This post digs into Lecture 7 of Paul Meehl’s course “Philosophical Psychology.” You can watch the video here. Here’s the full table of contents of my blogging through the class.
Today, let’s breeze through Meehl’s final four obfuscators of observational null hypothesis testing. This can be breezy in part because Meehl has already spoken at length about two of them (here and here): Selective Bias in Submitting Reports, and Selective Editorial Bias. Let me not spend more time on them today.
So we’re down to two, Pilot Studies and Detached Validation Claims.
Pilot Studies
Before you invest a ton of money in a major data collection effort, it makes perfect sense to run a baby study to see if there’s any hope of the result panning out. Such pilot studies are where you might test whether your code or device works, get some qualitative feedback on the design, and get a sense of how large the effect of your treatment is. Meehl argues that pilot studies are valuable and likely necessary exercises to nail down the technical foundations of a good experiment. I don’t know anyone who disagrees with this. However, if the outcome relies on null hypothesis testing, pilot studies have a pernicious paradoxical downside.

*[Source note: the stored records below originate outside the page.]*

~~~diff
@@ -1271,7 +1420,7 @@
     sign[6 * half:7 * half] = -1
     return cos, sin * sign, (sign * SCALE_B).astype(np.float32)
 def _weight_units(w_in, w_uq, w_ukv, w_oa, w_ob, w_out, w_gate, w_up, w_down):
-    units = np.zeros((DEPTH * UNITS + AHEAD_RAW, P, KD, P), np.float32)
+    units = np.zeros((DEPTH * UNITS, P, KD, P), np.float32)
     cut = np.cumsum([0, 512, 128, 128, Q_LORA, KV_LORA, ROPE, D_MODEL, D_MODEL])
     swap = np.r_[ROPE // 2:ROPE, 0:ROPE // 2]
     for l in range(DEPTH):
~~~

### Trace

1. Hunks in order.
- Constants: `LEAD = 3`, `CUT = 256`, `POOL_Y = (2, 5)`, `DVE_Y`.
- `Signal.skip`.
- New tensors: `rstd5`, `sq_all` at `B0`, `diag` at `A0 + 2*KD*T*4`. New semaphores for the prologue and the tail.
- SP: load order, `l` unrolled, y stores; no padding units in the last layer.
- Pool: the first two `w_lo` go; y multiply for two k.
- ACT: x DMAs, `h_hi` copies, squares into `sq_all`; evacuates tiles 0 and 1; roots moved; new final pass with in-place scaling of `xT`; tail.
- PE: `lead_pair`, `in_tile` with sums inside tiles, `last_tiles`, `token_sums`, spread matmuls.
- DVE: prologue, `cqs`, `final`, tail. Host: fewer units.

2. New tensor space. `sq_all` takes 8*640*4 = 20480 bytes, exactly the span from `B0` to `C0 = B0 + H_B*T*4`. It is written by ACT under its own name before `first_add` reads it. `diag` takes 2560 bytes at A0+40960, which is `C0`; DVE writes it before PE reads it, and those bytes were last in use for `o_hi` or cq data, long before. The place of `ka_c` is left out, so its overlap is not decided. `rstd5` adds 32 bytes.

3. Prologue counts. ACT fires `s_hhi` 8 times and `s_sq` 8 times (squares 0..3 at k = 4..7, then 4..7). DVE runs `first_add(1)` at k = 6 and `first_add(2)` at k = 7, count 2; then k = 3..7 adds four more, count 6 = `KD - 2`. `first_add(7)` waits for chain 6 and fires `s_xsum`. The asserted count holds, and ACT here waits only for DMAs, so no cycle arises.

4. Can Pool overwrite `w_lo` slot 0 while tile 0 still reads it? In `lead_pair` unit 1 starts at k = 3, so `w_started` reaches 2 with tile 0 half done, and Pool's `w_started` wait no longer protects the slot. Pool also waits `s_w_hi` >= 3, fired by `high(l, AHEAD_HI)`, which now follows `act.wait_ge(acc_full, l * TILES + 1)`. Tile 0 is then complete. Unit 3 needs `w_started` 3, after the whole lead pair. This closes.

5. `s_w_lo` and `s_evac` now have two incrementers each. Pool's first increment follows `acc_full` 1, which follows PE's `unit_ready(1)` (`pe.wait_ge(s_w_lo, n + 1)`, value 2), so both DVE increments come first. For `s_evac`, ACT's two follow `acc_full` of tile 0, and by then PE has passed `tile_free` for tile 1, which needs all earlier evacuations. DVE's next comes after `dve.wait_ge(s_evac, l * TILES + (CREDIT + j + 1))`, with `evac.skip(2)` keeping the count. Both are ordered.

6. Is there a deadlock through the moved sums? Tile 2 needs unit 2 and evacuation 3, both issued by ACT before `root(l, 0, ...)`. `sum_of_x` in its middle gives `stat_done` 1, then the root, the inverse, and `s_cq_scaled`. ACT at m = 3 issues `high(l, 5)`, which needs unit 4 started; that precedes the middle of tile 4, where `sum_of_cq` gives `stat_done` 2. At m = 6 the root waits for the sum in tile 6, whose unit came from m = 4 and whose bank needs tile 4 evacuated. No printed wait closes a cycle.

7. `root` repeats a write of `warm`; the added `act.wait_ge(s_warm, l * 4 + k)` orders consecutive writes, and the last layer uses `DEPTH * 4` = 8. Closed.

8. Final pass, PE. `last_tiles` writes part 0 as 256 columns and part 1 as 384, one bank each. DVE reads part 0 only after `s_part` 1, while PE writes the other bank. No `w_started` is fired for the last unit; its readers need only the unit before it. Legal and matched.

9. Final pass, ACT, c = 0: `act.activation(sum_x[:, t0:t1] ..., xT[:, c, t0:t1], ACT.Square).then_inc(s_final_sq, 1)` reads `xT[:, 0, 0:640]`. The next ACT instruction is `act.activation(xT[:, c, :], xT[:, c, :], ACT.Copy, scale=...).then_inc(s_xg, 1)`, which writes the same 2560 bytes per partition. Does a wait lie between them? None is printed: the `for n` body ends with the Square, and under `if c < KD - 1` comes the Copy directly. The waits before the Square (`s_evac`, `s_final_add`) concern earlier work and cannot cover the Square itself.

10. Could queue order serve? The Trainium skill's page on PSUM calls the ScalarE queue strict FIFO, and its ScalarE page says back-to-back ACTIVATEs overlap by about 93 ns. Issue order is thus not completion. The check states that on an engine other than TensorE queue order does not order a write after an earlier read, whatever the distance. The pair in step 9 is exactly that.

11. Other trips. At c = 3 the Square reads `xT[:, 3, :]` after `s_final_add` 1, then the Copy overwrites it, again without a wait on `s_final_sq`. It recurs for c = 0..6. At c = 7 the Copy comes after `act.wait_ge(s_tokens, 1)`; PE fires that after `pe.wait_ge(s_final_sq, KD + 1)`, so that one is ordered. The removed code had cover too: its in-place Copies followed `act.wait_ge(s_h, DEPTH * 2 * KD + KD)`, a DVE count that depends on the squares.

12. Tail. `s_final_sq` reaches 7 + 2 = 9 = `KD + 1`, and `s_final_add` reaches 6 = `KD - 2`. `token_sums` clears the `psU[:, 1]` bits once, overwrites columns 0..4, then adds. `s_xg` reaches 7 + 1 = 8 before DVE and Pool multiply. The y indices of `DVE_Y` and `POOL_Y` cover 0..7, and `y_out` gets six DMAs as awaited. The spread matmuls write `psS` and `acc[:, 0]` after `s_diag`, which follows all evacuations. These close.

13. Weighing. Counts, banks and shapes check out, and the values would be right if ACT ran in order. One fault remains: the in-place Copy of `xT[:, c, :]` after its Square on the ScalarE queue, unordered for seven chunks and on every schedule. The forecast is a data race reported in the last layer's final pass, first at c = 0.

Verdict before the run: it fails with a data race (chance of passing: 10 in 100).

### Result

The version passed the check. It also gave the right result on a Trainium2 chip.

If the pilot doesn’t pan out, it could be because the pilot is underpowered! Pilot studies are necessarily small. They might be so small that they have a high false negative rate. In advance, you don’t know how large the effect should be. So unless the intervention works without fail, the pilot might yield no effect. Since it’s just a pilot, researchers are more willing to file-drawer the finding and move on to their next clever experimental idea.
On the other hand, given the crud factor, false positives will be abundant in pilot studies. Taking power functions seriously, researchers will make their full studies big enough to surely replicate their pilot findings. That is, pilot studies might influence researchers to set their main study size large enough to reject the null hypothesis because of a crud effect.
This leads to a bit of a nightmare. Good theories are getting screened out at the pilot stage due to insufficient power. Bad theories are getting accepted at the main stage due to crud. If this were the case, random theories with no verisimilitude would be consistently corroborated in published results.
Detached Validation Claims
Meehl’s final obfuscator is that we forget that measurements are often very imperfect representations of the treatments and outcomes we aim to study. For example, in psychology, many measurements come from psychometric tests. These tests have multiple, universally accepted issues. First, the correlation between the test score and the trait you care about is often low. Test builders might find a Pearson r as low as 0.4, but still deem the test useful enough for some aspects of clinical practice. To make matters worse, test-to-test reliability is often low, with the Pearson r between two versions of the same test–or even two administrations of the same test–being as low as 0.8. This means that the test scores are often a weak proxy for the trait you are testing.
This weak correlation is problematic, but it’s even worse when researchers forget it is low. Meehl notes that in psychology, researchers will write in the methods sections that “this test was validated in reference 11.” But then they’ll just report hypothesis test results on the test scores, completely dropping that the test has far from perfect validity and reliability. With the numbers of the example I gave above, the true trait might have a fraction of the measured effect size using the imprecise test. That fraction could be as low as 0.1. Few significance tests pan out if you need to divide the z-score by 10.
More broadly here, the issue is understanding what the measurement is telling you about the outcome you care about. Across the board in the human-facing sciences, we are faced with imperfect outcome measurements. A personal favorite of mine is “progression-free survival” (PFS) in cancer studies, as no one seems to know what that outcome means with regard to the health and well-being of a patient, but you can get drugs approved if you can improve PFS.
Though Meehl was reticent to argue against them, the four final obfuscators also plague randomized trials and other interventional experiment designs. In fact, seven of Meehl’s ten obfuscators are major issues in general experiments. I could make the case that many randomized experiments are plagued by problematic ceteris paribus assertions, experimenter error, insufficient power, incorrect conclusions from pilot studies, selective bias in submitting reports, selective editorial bias, and detached validation claims. I could argue that the first two of Meehl’s obfuscators—loose derivation chains and problematic auxiliary theories—lead to poor experimental design choices and poor statistical analyses in interventional studies. So that’s 9 out of 10? Could I even make the case that crud might oddly impact randomized trials? Was Lykken right? Yikes. I’ll definitely come back to this.
But first, let me stick with observational studies. Given his long list of obfuscators, Meehl leaves us asking what we should do. One could argue “stop null hypothesis testing,” but no one wants to go as far as “shutter all quantitative research in social science.” In Lecture 8, Meehl proposes some fixes. It’s interesting to see which have been adopted, which remain untried, and which have had positive impact. In the next few blogs, I’ll not only talk through Meehl’s suggestions, but will propose a few of my own.
Thank you for this series. I'm not a researcher, and my knowledge of statistics is at the high school level. But even when I don't understand the details of your posts (I certainly skip any mathematics) I am heartened by the critical spirit of Meehl's lectures and your exposition.